Между тем поезд мчал и мчал по неоглядным заснеженным полям, ныряя в тоннели, пронизывая горы, то грохотал по железным гигантским мостам через реки, широкие, как моря, то несся дымным вихрем в зеленых ущельях через необозримые хвойные леса. Много лет спустя я все удивлялся, да и сейчас, честное слово, дивиться не перестаю тому, как могли надеяться немецкие генералы, в военной науке очень сведущие, на своих на мотоциклах-пукалках победно промчаться через всю Россию?! Она же до океана!
И вот, наконец, когда я привык к вагону как к родному дому, мы в самый обыкновенный вечер вдруг, оказывается, приехали. Я из окна сразу узнал папу. Он шел по платформе рядом с нашим вагоном и тоже увидел меня, радостно замахал рукавицей. Папа был в странном малахае с узкими, длинными, до плеч, ушами. Он говорил потом, что высматривал в окнах нашего вагона расплющенный нос — и увидел, и это, конечно, был мой нос.
Как сейчас вижу, нагруженные вещами, мы все трое дружно шагаем по едва освещенному перрону хабаровского вокзала. В самом конце его наш паровоз пыхтит, сердито шипит и плюется паром. Он весь потный, трудяга, а ему еще бегом тащить за собой поезд до берега Тихого океана. Но, впрочем, если мерить дальневосточными мерками, бежать ему оставалось недалеко.

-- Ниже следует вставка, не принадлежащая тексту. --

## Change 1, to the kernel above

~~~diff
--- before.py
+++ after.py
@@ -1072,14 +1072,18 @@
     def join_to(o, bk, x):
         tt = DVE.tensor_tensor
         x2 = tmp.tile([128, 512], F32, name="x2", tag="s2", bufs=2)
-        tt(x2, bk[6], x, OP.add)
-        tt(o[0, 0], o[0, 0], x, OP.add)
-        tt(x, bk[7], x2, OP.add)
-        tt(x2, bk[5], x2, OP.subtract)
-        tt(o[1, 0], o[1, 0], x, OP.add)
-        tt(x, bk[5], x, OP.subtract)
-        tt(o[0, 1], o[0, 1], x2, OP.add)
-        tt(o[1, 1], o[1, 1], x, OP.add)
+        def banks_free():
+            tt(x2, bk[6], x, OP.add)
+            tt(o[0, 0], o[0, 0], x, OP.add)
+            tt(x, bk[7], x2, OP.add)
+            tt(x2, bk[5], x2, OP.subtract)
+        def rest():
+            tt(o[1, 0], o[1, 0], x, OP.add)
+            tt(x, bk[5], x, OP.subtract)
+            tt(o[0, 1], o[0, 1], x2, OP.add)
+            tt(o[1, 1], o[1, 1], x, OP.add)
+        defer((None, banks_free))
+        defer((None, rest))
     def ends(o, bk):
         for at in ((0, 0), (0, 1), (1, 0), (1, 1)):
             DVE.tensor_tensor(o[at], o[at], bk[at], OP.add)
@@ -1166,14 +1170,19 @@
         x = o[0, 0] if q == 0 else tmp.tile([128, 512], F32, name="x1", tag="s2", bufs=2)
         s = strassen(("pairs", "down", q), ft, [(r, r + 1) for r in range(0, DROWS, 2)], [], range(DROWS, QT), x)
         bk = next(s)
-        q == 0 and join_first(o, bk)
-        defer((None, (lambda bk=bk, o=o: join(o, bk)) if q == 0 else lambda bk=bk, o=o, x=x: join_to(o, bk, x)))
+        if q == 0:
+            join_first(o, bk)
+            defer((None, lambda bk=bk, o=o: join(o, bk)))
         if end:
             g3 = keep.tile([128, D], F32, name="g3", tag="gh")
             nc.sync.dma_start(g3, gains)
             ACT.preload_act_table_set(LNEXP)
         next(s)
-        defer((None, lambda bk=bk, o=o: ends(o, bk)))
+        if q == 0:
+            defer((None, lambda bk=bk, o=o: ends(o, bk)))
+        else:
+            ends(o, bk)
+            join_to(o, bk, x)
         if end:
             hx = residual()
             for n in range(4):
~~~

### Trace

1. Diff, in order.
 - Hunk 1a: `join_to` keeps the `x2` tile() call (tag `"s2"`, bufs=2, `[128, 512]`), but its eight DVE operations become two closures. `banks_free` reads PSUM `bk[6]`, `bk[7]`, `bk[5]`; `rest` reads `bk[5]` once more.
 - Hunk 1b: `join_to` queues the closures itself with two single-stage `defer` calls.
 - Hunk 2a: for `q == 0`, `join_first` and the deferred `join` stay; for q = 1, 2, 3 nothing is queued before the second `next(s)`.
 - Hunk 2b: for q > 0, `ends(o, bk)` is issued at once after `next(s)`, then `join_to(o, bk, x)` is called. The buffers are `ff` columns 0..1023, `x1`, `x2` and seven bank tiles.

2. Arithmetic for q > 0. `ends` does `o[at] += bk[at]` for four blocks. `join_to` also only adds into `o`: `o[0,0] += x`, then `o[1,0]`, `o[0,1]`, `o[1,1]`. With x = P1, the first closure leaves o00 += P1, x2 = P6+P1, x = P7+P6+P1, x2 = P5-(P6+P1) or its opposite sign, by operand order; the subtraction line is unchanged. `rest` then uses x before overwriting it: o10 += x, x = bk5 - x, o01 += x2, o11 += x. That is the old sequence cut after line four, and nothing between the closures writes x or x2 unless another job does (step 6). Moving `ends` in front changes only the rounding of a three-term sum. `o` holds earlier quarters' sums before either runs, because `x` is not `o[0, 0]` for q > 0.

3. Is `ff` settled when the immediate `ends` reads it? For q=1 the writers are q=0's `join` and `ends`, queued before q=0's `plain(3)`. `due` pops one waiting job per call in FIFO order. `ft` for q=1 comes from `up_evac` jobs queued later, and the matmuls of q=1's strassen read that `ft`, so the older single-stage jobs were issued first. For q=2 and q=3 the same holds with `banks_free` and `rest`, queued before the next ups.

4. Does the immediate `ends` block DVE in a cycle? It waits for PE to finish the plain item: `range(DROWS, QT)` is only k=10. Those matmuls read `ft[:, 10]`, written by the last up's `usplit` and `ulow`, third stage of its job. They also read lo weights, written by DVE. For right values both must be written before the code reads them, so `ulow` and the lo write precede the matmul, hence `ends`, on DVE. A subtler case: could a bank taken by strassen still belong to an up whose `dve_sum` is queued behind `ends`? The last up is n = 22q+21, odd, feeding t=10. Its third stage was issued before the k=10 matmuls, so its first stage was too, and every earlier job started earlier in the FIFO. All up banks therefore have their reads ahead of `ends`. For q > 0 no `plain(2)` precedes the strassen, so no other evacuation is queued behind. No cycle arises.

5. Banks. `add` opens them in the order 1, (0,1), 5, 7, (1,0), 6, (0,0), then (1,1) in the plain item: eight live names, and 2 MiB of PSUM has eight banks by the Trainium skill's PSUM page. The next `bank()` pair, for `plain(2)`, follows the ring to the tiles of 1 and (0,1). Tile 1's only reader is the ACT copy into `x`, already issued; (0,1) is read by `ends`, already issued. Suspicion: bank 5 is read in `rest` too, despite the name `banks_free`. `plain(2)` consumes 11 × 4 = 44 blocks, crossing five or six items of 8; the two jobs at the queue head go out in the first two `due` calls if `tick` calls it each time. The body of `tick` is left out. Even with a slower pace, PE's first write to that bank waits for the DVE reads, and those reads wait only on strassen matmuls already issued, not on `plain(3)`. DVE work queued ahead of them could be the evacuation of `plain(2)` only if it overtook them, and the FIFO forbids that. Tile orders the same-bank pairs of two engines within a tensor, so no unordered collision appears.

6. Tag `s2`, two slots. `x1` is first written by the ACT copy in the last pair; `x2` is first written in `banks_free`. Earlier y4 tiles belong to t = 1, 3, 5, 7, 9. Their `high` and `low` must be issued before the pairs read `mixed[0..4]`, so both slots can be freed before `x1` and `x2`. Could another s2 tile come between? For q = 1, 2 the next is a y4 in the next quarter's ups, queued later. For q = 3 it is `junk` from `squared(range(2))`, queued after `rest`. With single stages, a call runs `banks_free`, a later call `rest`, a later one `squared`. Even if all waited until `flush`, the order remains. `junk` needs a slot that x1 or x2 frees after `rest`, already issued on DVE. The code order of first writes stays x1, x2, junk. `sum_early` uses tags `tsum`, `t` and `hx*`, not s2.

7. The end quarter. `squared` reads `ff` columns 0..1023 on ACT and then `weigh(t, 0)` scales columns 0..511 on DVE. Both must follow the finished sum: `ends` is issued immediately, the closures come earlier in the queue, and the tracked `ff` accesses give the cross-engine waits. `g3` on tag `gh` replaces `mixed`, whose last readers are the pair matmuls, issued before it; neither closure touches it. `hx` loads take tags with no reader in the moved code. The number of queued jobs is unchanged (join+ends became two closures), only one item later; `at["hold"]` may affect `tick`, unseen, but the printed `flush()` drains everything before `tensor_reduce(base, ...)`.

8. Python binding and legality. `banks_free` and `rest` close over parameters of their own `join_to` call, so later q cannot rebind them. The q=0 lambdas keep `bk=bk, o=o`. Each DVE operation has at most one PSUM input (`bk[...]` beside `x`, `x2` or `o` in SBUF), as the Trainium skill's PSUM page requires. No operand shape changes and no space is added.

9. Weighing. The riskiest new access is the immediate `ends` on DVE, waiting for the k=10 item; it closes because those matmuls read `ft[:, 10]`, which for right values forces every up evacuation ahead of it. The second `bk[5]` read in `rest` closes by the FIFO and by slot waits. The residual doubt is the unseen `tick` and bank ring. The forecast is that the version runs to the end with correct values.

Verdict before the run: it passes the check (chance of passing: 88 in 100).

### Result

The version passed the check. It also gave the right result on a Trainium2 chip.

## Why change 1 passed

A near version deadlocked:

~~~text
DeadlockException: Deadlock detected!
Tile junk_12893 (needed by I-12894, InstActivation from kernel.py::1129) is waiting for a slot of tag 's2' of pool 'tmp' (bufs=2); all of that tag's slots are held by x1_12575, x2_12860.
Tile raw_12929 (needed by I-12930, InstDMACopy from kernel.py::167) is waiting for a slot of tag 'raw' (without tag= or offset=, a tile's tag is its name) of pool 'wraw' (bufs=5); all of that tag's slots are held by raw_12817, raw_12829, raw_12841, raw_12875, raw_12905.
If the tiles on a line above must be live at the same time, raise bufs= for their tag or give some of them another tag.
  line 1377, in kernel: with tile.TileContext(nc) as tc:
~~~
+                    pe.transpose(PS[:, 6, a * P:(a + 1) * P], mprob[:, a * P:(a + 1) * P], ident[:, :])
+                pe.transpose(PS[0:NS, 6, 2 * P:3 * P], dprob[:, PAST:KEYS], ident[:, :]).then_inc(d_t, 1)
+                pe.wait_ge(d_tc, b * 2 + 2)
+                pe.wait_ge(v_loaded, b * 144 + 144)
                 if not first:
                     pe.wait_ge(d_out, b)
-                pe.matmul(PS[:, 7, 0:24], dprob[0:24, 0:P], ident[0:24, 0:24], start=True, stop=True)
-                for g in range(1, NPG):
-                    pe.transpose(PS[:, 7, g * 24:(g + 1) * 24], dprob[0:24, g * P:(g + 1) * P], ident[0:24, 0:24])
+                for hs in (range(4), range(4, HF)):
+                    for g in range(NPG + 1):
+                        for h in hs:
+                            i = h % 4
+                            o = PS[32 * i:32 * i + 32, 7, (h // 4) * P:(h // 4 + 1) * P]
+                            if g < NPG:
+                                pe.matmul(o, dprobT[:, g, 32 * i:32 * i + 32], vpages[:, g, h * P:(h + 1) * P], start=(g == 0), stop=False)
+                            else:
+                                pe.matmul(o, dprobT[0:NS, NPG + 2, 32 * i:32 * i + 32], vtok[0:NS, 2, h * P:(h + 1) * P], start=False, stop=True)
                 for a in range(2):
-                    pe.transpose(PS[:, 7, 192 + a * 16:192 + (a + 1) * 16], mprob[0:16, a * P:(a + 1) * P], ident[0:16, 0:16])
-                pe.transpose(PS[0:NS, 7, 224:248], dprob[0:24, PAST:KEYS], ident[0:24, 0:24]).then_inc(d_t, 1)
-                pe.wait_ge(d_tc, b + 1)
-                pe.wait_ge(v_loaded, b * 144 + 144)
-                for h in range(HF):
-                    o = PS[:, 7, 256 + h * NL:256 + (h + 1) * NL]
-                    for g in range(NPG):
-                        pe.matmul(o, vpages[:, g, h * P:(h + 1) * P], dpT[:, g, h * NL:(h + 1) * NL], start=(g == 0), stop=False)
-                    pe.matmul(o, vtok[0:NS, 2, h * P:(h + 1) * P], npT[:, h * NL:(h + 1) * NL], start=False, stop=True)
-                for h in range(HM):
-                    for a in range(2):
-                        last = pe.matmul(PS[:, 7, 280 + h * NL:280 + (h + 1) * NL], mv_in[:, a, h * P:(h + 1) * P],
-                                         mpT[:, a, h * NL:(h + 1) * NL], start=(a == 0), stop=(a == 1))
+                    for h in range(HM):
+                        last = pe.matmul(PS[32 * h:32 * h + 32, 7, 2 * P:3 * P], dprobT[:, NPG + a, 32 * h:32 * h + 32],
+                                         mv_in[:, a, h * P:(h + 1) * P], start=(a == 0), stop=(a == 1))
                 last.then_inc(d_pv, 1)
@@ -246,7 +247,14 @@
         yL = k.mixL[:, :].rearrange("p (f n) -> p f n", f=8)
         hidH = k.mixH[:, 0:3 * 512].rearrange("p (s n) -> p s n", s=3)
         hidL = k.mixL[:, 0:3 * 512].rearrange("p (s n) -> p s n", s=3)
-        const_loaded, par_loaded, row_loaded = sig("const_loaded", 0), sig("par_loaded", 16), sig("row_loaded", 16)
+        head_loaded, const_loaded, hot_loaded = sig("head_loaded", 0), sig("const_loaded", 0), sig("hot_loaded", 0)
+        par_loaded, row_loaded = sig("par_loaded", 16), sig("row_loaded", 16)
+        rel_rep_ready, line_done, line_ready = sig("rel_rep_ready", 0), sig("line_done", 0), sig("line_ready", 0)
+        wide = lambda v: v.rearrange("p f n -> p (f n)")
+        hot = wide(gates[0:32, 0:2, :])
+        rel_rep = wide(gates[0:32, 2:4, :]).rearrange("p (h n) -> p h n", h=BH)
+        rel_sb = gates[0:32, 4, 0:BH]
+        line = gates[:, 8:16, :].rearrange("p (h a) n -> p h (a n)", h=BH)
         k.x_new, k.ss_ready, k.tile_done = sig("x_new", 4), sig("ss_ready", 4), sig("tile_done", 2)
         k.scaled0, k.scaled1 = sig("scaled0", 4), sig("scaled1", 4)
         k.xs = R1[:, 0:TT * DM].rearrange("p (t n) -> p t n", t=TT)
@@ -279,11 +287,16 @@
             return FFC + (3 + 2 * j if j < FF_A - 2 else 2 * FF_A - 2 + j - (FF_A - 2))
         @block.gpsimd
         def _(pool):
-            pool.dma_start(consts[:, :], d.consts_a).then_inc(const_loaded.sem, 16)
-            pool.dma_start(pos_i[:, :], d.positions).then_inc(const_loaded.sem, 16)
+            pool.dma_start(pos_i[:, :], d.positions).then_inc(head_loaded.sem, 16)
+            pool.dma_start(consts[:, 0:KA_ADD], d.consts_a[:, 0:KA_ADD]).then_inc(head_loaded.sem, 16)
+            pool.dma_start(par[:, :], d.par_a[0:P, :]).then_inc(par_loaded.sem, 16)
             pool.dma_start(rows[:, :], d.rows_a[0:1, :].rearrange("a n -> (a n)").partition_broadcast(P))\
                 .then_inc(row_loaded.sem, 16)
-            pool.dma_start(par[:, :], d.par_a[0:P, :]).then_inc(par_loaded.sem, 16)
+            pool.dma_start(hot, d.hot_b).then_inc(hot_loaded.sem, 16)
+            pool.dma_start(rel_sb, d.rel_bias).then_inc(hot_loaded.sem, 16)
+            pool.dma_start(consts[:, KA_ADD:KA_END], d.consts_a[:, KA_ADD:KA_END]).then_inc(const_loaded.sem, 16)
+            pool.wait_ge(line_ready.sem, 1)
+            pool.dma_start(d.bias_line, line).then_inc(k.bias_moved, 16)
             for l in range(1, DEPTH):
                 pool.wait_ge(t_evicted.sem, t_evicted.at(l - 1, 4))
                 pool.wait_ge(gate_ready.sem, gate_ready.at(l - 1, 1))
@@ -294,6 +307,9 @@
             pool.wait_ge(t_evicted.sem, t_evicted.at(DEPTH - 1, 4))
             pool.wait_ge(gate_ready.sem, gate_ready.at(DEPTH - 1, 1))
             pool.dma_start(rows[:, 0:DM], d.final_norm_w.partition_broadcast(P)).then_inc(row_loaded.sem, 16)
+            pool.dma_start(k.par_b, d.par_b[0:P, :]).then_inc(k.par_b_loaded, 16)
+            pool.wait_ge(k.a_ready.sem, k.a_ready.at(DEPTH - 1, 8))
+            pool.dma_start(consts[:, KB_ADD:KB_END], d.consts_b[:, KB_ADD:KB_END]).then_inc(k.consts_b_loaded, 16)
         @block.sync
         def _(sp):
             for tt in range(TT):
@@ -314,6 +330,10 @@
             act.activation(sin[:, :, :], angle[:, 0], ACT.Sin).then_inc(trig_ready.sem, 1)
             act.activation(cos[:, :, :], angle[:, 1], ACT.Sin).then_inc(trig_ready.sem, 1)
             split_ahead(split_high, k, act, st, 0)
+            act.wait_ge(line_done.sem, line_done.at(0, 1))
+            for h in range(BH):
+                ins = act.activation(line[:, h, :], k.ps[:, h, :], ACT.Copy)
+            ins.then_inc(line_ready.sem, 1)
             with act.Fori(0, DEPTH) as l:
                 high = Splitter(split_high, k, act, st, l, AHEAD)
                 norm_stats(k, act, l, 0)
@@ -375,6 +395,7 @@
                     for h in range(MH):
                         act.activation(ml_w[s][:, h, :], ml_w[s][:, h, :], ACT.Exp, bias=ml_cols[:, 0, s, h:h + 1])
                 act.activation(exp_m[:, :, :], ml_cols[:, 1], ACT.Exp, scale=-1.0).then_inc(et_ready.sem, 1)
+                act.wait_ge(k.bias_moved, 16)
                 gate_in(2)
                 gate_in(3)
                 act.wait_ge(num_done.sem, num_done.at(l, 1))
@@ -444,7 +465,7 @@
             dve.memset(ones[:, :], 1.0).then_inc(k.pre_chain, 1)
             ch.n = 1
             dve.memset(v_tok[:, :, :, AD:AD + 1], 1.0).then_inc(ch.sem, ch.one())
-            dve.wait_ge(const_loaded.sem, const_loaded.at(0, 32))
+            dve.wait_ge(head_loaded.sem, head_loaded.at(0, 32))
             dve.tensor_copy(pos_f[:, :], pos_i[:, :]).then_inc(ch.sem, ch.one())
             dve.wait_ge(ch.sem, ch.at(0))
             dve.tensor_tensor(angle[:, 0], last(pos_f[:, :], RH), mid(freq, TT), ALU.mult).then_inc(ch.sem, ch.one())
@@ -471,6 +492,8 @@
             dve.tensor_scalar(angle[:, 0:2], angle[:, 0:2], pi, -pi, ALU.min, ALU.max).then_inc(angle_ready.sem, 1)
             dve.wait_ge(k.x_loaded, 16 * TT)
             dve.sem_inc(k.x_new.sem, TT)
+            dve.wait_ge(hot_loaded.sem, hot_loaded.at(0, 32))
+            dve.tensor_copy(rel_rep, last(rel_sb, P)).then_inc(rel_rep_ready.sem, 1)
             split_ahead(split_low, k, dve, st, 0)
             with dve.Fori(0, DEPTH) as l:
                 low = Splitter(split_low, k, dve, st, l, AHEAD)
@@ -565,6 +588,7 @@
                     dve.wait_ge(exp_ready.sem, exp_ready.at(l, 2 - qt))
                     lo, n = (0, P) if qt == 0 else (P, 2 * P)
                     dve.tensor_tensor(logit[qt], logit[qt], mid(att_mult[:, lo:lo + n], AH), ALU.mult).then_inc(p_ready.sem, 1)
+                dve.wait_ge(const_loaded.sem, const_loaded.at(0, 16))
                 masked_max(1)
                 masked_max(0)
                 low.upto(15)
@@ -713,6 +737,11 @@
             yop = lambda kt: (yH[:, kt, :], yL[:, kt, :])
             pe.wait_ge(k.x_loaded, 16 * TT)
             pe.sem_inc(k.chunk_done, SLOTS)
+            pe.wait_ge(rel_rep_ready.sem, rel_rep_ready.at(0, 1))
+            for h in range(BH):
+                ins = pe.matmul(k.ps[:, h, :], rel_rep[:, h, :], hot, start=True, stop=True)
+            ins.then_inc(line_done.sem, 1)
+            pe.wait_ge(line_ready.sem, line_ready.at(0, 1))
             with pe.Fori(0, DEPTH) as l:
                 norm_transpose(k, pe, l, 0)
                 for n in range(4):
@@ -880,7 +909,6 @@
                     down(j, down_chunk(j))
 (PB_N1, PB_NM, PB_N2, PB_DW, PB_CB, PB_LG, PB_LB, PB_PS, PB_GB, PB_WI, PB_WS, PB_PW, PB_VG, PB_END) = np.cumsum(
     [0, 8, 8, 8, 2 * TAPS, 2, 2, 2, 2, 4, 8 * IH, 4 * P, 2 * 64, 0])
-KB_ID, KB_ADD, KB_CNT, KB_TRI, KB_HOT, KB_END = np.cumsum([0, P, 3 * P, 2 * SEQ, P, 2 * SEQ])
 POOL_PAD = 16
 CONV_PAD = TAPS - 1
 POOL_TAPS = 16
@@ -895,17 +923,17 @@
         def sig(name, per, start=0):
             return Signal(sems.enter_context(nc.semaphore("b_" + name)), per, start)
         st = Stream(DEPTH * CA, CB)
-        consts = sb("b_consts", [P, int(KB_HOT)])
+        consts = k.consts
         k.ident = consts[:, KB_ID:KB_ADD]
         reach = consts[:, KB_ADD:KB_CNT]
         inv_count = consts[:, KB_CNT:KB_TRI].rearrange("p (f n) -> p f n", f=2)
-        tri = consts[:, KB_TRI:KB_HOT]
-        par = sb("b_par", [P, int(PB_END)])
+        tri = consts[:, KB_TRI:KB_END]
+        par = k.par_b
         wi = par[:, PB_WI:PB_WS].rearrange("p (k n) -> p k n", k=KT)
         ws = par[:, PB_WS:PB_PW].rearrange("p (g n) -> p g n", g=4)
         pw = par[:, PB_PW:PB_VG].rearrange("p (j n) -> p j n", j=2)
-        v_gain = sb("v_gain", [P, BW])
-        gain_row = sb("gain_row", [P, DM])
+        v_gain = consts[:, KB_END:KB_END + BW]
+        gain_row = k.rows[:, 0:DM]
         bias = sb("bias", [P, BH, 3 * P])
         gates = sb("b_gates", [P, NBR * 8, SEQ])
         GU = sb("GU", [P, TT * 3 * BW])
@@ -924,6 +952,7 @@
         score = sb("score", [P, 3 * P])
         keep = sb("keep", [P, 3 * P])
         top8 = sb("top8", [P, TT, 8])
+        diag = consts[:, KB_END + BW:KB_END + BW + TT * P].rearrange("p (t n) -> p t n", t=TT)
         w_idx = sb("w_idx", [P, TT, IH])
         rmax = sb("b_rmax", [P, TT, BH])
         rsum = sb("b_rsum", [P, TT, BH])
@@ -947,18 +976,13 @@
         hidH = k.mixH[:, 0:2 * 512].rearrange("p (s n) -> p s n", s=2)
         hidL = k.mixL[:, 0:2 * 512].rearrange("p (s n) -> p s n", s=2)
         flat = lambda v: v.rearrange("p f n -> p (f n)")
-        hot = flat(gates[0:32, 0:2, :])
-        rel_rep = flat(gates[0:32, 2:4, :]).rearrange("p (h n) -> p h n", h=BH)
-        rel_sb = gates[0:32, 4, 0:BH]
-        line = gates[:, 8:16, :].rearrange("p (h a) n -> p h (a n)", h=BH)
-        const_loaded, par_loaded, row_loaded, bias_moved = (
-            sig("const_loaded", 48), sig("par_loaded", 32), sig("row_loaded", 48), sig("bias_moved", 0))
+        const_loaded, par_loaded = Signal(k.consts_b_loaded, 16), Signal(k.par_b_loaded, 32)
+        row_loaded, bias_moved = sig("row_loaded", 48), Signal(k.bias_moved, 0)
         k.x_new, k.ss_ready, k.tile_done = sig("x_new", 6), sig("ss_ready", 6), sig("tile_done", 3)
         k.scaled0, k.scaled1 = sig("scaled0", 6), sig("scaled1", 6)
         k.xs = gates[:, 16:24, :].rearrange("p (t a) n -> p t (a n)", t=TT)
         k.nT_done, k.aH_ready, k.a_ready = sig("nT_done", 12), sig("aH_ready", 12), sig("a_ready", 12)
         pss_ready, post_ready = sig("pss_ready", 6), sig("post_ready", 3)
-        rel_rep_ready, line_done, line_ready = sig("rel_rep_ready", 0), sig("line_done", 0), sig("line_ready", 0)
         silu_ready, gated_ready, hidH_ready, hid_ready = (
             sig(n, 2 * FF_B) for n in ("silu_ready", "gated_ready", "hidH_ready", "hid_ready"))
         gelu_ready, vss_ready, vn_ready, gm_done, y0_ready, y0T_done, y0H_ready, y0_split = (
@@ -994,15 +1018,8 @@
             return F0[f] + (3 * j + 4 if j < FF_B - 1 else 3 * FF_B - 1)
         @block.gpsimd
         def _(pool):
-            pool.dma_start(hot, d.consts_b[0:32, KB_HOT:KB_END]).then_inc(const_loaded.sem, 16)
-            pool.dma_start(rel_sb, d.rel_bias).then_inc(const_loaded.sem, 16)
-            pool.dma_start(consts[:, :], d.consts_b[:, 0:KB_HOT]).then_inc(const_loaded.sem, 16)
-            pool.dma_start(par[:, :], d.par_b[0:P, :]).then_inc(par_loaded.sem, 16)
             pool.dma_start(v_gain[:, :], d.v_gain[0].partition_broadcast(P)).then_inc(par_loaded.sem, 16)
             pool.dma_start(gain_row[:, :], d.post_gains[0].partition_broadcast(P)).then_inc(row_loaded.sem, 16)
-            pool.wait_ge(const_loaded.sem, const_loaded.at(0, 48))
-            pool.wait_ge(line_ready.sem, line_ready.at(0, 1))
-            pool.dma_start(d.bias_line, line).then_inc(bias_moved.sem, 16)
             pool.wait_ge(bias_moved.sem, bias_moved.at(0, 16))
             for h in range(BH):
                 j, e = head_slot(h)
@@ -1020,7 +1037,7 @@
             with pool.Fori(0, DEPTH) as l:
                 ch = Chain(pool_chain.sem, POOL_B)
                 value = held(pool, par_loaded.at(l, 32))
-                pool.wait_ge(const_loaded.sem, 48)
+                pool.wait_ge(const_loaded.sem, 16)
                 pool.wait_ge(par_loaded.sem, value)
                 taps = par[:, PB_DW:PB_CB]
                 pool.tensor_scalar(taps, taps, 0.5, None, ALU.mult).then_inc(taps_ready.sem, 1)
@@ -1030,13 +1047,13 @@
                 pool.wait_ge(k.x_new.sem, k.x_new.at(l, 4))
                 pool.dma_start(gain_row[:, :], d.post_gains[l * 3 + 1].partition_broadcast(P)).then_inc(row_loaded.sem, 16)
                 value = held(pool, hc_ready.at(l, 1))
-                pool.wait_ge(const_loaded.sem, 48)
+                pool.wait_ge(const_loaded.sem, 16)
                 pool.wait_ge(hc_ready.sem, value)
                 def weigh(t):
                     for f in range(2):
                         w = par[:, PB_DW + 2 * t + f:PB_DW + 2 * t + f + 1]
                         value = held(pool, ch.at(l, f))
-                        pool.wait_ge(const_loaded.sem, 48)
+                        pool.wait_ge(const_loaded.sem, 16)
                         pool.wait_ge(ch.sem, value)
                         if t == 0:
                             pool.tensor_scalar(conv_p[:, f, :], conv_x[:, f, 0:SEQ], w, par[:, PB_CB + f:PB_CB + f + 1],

Я видел, как рады встрече отец с матерью, и радовался вместе с ними. От вокзала мы поехали в санях, крестьянских дровнях, и первое, что я заметил в этом городе, — это как крепко и вкусно пропахли все улицы мерзлым конским навозцем. Редкие неяркие фонари освещали наш путь между высоченных сугробов, за которыми, словно затаившись, прятались бревенчатые старые и, наверное, оттого черные домишки. И только в одном месте обозначилось неяркое созвездие из десятка фонарей. Оттуда невнятно доносилась музыка.
— Каток, — обещающе пояснил папа. — Ба-аль-шой!
Наши дровни то кидало в стороны, то они неслись куда-то вниз, и тогда наша маленькая мохнатая лошаденка натужно вытянутыми вперед ногами тормозила, взрывая борозды.
Проехали по длинному деревянному мосту, под которым во мраке чудилась бездна, а при свете дня оказался овражек, и остановились возле двухэтажного дома. Низ его был кирпичный, верх — деревянный. Наш возница в длинном, до пят, тулупе и мохнатой шапке колоколом, помогая снимать узлы и чемоданы с саней, молвил:
— Из теплых краев, значитца…
И было в его словах, тоне, каким они были сказаны, такое: «Видать, в теллых-то краях приспичило, ну дак у нас поживите…»
Наша квартира в этом двухслойном доме оказалась внизу, в полуподвале. Когда мы в нее спустились и зажгли керосиновую лампу, которую дал хозяин дома, оказалось, что окна снаружи до самой форточки занесло снегом. Впрочем, это была и не квартира вовсе, а одна-единственная небольшая комната с облупленными грязно-серыми стенами, две из которых были сырыми, и от них неизбывно струился знобкий холод.
Мама решила всплакнуть, да, видимо, отложила это до другого раза. Понять ее нетрудно, если вспомнить нашу большую светлую квартиру в Пятигорске, на Садовой. Но было у мамы редкое, счастливое качество — все в жизни соразмерять. Бывает настоящее горе… «А тут — какая беда!» — так она подумала, я знаю.